The code actually does the right thing already (validates delivery_id and workflow.status here in the relay). Let's update this section to match what the code does instead of claiming the opposite.

[ZainRizvi]

Thoughts on using oot: as the prefix for all the Redis keys? Right now it's crcr: for timing/allowlist and crcr:ratelimit: here. The RFC and doc use oot:rate:. Either prefix is fine, but let's pick one — a split between crcr: and oot: for different keys would be the worst outcome. I'd lean oot: since that's what the RFC uses and it's more descriptive for anyone poking around in Redis.

[KarhouTam]

Hey, @ZainRizvi . Thanks for your valuable comments and suggestions. I am on Labor Day vacation now and will be back on May 6th. I will address these when I come back! Once again, thank you!

[ZainRizvi]

The RFC (rfcs#96) just changed this to a dedicated X-OOT-Relay-Token header — the whole point was to avoid reusing a shared credential on a write path. This should send X-OOT-Relay-Token instead of Authorization so HUD can scope the token to just the /api/oot/results endpoint.

[ZainRizvi]

The RFC's dynamoKey is {repo}/{delivery_id}/{workflow_name}/{job_name}/{run_attempt}, which means HUD expects job_name, run_attempt, started_at, and completed_at in the workflow dict. Without them, every job in a multi-job workflow will collide on the same key (job_name defaults to "default", run_attempt to 1), and HUD has no wall-clock timestamps so duration_seconds is always 0.

This needs to include:

"job_name": os.environ["JOB_NAME"],
"run_attempt": int(os.environ["RUN_ATTEMPT"]),
"started_at": datetime.utcnow().isoformat() + "Z",  # only on in_progress
"completed_at": datetime.utcnow().isoformat() + "Z",  # only on completed

with corresponding env vars:

JOB_NAME: ${{ github.job }}
RUN_ATTEMPT: ${{ github.run_attempt }}

[ZainRizvi]

Following up on my earlier comment about including downstream_repo_level — the allowlist is already loaded a few lines above and verified_repo is checked against l2_repos.
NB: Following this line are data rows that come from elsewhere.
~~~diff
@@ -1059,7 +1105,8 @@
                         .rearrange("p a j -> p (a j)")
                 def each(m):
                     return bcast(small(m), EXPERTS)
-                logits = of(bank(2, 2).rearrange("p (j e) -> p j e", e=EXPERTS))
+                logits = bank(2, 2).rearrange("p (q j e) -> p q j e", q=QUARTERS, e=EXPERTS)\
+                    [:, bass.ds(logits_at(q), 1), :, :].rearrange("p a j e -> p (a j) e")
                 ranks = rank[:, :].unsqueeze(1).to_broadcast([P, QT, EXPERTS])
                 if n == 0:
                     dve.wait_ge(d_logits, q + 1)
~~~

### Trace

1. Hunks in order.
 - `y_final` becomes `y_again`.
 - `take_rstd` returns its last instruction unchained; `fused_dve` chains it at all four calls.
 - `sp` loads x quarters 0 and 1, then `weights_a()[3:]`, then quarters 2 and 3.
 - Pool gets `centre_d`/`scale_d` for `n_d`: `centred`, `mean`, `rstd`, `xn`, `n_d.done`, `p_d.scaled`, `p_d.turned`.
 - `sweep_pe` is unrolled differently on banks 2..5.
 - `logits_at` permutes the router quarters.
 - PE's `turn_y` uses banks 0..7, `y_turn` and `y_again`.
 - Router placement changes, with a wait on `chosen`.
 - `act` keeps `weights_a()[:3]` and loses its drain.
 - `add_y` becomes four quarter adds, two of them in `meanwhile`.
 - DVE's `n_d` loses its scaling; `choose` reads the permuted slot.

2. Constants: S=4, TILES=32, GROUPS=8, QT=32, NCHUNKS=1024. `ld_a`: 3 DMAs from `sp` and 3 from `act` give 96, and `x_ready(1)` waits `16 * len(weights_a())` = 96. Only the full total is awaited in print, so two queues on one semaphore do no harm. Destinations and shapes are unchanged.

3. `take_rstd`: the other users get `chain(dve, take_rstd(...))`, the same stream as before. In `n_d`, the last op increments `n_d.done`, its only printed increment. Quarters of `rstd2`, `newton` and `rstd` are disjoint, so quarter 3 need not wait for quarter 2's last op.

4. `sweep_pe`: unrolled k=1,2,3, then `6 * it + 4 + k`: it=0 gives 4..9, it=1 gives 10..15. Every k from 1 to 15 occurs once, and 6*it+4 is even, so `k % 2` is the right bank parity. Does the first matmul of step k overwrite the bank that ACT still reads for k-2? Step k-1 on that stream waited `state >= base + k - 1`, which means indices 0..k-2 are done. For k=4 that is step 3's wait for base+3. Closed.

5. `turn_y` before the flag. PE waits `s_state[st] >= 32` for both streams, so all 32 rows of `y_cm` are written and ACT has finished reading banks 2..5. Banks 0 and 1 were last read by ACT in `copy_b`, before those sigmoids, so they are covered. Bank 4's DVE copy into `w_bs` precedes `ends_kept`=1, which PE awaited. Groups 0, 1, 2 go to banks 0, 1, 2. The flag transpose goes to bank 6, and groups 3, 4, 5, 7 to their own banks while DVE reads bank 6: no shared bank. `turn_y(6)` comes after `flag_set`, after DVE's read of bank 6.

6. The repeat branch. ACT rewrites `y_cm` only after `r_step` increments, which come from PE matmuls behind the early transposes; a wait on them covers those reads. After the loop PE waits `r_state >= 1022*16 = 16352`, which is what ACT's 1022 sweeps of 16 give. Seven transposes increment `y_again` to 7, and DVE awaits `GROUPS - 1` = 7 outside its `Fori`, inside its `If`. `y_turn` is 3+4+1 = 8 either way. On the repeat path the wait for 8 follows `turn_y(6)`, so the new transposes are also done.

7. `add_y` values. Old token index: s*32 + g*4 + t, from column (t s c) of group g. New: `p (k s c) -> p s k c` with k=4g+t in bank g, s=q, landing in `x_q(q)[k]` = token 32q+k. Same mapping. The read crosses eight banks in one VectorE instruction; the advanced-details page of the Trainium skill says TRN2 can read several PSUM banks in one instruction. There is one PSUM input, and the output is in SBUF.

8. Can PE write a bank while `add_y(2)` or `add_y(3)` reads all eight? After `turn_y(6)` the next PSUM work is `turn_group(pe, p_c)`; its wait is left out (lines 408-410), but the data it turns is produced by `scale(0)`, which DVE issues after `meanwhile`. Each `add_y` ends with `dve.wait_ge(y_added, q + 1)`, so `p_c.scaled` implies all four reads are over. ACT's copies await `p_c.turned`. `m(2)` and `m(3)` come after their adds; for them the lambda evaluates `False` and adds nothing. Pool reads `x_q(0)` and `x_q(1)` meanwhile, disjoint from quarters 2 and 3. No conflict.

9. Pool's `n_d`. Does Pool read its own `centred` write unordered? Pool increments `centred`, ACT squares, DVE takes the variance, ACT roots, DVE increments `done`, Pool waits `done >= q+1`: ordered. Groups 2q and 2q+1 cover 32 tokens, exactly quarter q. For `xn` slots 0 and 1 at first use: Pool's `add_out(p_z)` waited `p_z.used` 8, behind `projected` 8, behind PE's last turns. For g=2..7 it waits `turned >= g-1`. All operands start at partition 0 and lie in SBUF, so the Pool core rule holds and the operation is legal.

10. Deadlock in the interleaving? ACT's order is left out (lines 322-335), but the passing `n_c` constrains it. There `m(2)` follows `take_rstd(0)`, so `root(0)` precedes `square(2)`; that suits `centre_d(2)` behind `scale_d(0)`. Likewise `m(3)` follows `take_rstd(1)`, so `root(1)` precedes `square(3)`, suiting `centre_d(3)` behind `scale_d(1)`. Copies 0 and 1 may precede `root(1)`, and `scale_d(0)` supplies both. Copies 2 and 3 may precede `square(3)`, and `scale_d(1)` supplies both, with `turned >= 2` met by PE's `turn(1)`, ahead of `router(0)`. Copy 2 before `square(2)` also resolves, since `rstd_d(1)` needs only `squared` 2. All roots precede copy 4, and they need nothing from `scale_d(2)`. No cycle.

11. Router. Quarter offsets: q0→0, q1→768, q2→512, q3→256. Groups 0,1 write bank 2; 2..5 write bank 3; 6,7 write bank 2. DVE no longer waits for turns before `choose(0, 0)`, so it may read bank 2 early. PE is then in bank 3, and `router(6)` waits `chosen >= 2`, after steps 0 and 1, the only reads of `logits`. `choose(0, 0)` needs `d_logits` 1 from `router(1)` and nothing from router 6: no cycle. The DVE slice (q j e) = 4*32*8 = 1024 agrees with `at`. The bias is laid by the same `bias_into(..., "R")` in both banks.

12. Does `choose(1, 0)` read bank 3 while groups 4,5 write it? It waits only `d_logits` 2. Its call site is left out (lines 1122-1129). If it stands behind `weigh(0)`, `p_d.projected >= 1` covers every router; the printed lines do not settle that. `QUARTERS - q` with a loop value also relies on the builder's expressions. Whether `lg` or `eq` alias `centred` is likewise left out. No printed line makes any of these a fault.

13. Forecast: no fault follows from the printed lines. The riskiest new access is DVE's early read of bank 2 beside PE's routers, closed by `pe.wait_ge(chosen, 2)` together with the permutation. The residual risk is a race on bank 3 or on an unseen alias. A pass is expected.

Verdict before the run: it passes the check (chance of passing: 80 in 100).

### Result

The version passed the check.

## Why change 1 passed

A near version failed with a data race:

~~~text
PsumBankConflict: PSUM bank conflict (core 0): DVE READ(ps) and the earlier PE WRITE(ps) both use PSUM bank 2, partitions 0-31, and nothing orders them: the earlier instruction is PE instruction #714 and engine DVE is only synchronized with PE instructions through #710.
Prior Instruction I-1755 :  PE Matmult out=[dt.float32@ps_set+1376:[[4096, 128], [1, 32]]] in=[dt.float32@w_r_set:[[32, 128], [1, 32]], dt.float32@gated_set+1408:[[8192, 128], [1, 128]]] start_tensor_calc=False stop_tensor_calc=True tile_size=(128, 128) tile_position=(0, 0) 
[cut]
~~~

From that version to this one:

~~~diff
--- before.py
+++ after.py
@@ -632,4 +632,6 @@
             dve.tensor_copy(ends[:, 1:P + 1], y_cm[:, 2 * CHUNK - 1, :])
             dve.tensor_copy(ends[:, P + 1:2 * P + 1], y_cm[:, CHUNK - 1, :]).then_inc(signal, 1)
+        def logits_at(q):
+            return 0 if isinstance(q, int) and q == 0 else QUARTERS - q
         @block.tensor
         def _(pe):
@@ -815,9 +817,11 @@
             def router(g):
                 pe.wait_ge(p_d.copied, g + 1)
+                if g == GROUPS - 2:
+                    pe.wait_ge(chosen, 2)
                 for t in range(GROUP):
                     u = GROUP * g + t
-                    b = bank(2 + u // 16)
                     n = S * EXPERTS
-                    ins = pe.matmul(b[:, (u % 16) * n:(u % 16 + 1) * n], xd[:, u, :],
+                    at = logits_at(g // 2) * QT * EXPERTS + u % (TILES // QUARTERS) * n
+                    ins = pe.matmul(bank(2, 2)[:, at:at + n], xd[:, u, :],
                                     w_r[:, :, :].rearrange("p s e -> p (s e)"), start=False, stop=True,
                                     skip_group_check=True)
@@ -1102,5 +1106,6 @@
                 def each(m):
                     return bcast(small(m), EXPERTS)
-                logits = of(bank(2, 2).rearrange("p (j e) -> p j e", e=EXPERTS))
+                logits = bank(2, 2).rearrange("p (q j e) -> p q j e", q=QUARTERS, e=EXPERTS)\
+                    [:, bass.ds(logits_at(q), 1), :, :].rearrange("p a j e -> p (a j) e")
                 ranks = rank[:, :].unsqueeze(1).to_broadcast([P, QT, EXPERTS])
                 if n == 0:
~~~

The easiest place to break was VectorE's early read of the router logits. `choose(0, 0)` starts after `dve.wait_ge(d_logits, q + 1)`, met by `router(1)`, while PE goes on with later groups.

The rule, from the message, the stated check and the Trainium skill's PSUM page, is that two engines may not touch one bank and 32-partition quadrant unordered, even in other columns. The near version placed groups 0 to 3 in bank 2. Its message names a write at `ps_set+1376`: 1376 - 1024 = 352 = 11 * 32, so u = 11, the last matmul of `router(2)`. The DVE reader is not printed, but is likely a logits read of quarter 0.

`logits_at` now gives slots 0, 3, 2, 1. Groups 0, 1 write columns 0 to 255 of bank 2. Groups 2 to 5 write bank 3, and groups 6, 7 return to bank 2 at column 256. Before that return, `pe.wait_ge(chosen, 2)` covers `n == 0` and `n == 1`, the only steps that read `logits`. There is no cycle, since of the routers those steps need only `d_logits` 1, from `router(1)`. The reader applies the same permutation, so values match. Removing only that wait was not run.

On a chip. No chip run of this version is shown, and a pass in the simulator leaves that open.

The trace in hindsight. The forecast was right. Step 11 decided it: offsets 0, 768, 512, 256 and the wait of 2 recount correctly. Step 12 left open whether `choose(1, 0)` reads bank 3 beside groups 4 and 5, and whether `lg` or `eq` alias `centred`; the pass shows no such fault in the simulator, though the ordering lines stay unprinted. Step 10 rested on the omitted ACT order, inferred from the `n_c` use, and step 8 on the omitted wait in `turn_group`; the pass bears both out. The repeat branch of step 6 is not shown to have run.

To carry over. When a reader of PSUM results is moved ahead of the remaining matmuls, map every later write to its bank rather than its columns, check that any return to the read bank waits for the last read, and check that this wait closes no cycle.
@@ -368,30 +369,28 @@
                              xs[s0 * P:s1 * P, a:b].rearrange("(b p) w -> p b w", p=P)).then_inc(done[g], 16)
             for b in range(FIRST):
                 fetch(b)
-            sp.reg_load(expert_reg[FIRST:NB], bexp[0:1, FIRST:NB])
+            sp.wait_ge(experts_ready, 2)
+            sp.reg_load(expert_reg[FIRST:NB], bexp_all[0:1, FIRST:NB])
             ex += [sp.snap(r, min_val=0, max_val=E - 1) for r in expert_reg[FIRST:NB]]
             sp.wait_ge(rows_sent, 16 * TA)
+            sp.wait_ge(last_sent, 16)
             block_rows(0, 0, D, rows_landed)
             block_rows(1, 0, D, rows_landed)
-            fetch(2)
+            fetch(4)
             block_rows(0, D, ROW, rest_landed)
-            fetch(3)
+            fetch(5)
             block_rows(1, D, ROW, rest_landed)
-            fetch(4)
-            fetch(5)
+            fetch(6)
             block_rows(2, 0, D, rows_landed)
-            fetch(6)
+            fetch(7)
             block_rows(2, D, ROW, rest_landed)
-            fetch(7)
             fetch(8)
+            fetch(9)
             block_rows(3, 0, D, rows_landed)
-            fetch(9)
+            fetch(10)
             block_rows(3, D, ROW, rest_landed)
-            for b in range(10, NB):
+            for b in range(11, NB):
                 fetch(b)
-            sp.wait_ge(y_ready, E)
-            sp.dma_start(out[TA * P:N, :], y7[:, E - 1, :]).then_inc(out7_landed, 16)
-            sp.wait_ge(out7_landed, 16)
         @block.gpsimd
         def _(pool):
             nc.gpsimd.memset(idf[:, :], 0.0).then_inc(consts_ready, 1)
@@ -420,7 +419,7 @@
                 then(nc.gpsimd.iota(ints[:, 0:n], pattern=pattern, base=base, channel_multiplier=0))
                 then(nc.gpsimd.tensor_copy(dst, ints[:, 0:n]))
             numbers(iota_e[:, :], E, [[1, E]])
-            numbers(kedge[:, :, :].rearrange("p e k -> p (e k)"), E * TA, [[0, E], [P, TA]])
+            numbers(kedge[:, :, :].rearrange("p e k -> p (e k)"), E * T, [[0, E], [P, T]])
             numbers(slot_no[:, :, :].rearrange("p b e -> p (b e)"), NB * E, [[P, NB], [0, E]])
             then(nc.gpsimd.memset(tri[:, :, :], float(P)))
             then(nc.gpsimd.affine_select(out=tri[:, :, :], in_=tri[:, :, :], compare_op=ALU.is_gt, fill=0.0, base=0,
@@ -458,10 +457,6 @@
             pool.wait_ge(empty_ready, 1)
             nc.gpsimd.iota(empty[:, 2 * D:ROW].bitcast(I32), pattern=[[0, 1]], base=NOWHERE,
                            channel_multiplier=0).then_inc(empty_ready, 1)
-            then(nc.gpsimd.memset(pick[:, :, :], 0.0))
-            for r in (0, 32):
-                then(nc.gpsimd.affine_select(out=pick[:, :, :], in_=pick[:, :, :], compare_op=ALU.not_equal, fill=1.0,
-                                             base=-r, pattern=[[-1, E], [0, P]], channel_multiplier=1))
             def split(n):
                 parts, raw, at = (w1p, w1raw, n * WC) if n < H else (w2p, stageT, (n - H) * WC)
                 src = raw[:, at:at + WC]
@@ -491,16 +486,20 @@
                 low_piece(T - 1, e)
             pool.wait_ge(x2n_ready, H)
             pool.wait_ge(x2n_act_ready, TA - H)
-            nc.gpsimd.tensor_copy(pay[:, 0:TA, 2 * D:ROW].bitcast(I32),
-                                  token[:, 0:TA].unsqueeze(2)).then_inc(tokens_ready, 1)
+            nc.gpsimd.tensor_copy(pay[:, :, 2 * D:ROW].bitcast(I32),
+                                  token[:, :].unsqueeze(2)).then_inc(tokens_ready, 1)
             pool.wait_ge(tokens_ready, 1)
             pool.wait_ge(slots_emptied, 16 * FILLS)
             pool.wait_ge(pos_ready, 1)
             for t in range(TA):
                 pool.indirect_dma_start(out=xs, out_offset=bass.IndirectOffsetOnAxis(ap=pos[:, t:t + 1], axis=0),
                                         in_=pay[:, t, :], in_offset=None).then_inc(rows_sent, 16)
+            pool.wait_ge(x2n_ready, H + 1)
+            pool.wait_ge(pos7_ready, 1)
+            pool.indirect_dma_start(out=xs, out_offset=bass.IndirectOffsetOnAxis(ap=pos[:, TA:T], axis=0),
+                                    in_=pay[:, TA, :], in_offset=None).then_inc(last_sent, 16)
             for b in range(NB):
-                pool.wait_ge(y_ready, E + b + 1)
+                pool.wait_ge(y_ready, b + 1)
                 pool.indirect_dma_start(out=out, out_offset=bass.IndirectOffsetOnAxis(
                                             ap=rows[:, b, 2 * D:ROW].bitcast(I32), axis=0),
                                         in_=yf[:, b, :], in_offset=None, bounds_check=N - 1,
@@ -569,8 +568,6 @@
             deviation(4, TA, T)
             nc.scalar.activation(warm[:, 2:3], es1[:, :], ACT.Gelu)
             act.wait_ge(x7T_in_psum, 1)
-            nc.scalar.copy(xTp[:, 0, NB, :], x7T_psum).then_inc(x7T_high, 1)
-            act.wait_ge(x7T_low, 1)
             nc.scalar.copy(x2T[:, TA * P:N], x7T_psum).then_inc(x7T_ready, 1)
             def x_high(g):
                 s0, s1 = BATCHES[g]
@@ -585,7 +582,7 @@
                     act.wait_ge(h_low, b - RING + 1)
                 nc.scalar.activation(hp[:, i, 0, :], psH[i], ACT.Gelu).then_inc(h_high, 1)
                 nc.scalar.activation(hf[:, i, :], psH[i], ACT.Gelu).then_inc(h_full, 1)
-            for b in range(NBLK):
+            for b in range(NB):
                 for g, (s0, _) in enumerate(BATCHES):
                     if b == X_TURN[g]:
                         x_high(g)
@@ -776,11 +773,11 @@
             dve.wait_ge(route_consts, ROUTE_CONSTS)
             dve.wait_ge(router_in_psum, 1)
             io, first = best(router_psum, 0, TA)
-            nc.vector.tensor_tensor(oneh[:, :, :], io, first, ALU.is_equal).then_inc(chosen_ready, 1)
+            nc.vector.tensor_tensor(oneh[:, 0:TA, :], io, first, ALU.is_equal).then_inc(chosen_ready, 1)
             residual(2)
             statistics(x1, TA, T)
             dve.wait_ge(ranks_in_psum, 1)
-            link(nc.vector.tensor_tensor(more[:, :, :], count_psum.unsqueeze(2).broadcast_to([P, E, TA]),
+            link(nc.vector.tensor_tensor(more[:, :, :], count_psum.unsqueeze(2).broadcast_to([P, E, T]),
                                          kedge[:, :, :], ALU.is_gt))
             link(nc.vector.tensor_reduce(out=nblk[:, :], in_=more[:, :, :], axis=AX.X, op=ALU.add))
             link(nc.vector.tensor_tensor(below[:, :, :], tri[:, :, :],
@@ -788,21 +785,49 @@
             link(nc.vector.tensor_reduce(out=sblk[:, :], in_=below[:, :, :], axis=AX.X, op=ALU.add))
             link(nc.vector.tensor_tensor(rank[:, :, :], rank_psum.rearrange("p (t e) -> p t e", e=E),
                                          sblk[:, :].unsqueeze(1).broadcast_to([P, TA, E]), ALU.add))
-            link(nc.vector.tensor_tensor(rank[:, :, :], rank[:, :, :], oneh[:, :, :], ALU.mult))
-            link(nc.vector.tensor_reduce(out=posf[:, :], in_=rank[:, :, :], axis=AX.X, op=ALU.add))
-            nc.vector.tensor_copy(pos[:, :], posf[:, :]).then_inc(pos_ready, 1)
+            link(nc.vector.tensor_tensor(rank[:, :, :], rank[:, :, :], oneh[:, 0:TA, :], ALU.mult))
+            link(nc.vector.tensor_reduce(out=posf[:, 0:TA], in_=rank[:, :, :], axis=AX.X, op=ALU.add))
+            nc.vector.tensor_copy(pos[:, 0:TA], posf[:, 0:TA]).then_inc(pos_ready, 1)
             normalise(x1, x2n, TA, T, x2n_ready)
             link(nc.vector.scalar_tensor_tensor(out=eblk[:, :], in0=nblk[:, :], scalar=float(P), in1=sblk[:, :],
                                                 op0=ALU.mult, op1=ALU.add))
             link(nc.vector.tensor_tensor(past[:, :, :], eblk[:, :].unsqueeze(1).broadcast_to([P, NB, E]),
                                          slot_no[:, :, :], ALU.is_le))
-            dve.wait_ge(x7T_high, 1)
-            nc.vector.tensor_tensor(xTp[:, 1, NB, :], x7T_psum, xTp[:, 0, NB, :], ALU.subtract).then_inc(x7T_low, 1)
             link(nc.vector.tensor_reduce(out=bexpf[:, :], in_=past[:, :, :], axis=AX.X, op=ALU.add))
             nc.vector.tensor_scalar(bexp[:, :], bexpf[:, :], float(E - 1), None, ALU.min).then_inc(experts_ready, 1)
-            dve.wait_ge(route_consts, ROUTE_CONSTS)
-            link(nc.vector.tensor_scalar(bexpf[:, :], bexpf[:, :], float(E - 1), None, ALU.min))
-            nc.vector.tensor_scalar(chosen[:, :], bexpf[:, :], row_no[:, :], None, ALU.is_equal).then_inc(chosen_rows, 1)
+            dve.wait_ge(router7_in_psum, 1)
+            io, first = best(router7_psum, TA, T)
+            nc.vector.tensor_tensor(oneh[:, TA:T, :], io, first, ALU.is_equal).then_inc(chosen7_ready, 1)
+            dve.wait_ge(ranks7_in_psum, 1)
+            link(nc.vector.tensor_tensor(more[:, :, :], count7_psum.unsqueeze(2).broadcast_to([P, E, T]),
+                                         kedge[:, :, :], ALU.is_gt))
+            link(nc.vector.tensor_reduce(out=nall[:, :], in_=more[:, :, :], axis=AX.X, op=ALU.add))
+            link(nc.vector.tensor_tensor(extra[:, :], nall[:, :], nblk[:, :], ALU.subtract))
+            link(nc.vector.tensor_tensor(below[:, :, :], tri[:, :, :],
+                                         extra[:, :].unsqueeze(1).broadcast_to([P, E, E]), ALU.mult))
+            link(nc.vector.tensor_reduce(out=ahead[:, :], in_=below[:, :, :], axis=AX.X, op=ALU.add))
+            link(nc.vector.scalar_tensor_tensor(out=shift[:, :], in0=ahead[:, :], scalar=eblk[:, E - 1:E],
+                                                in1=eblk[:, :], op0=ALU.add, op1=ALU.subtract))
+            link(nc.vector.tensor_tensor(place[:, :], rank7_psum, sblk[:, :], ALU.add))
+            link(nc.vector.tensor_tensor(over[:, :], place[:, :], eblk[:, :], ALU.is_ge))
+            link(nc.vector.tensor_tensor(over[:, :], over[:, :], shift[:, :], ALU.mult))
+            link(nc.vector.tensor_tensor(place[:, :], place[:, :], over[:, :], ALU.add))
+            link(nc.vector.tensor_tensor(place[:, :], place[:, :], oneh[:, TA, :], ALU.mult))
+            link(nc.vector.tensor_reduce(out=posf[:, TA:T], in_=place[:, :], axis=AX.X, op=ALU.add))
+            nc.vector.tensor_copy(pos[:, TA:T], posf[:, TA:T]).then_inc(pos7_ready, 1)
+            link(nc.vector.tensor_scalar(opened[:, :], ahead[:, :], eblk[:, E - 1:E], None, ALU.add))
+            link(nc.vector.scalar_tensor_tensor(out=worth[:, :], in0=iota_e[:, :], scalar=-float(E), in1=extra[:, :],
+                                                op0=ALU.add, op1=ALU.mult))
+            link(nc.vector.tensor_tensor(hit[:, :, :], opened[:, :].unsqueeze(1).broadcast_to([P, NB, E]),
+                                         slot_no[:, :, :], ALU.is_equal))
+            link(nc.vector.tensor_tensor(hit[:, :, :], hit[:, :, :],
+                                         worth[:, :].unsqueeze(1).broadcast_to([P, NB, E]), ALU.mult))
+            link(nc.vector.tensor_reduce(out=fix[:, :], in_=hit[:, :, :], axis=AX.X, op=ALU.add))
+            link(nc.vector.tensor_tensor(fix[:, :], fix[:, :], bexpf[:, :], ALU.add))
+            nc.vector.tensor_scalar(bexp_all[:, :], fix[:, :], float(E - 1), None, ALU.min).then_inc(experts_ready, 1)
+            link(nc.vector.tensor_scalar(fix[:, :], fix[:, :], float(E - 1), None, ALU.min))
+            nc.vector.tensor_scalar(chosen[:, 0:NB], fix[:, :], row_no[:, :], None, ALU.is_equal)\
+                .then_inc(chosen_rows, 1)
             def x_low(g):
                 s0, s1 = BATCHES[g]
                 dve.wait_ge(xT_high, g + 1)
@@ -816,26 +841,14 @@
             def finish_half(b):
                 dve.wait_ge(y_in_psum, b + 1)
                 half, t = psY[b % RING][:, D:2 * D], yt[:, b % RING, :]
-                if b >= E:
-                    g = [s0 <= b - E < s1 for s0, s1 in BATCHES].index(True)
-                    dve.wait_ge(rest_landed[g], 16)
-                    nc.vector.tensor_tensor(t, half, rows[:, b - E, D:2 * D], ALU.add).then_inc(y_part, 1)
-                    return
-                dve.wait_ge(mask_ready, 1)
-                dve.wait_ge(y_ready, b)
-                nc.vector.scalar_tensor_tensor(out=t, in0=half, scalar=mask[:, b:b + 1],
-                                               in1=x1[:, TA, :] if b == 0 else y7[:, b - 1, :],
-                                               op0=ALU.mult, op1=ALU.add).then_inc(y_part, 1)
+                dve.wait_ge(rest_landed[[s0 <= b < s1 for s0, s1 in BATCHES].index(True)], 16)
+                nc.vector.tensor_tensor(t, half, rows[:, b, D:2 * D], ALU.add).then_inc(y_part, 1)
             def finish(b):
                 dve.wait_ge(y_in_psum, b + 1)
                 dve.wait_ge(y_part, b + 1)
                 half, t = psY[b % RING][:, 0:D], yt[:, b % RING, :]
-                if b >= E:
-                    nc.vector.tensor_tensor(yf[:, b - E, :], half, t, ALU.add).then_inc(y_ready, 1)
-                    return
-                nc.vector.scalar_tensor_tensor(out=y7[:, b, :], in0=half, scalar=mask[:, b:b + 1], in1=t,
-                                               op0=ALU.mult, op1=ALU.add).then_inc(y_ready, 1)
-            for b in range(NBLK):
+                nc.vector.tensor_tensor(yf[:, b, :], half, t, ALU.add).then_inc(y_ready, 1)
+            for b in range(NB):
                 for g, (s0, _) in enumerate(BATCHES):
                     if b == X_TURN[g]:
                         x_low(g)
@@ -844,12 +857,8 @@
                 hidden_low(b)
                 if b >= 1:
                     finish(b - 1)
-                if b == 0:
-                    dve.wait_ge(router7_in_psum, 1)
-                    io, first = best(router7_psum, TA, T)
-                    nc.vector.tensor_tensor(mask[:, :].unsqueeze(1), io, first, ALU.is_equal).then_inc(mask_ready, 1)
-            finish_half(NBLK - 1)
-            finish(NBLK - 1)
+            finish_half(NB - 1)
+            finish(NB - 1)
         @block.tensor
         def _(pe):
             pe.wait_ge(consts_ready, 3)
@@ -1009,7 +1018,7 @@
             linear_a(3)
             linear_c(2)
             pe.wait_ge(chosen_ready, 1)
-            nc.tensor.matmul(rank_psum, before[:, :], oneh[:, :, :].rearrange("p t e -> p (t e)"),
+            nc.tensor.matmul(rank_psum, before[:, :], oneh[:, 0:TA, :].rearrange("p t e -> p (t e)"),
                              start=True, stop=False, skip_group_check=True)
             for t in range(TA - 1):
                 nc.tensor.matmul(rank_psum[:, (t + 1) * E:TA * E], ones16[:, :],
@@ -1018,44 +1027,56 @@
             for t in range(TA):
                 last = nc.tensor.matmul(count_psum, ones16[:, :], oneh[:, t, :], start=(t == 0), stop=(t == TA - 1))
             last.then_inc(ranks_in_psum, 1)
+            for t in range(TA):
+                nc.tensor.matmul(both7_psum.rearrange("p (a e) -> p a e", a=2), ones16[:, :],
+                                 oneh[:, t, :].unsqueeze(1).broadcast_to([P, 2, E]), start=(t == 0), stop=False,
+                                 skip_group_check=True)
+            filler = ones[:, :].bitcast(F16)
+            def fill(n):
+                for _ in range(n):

The level should be set here in trusted so HUD doesn't need to recompute it:

level = allowlist.get_level(verified_repo)  # or however the allowlist exposes this
trusted = {"ci_metrics": ci_metrics, "verified_repo": verified_repo, "downstream_repo_level": level.value}

The RFC schema includes this field and HUD will need it for the per-backend dashboard.

[ZainRizvi]

As a general prompting tip, claude does really well if you point it at both the RFC PR and the google doc we worked and and ask it to look for inconsistencies between it (and explicitly ask it to check the comments as well).

That's a good prompt for both the coding agent to start with and also for the reviewing agent to verify against.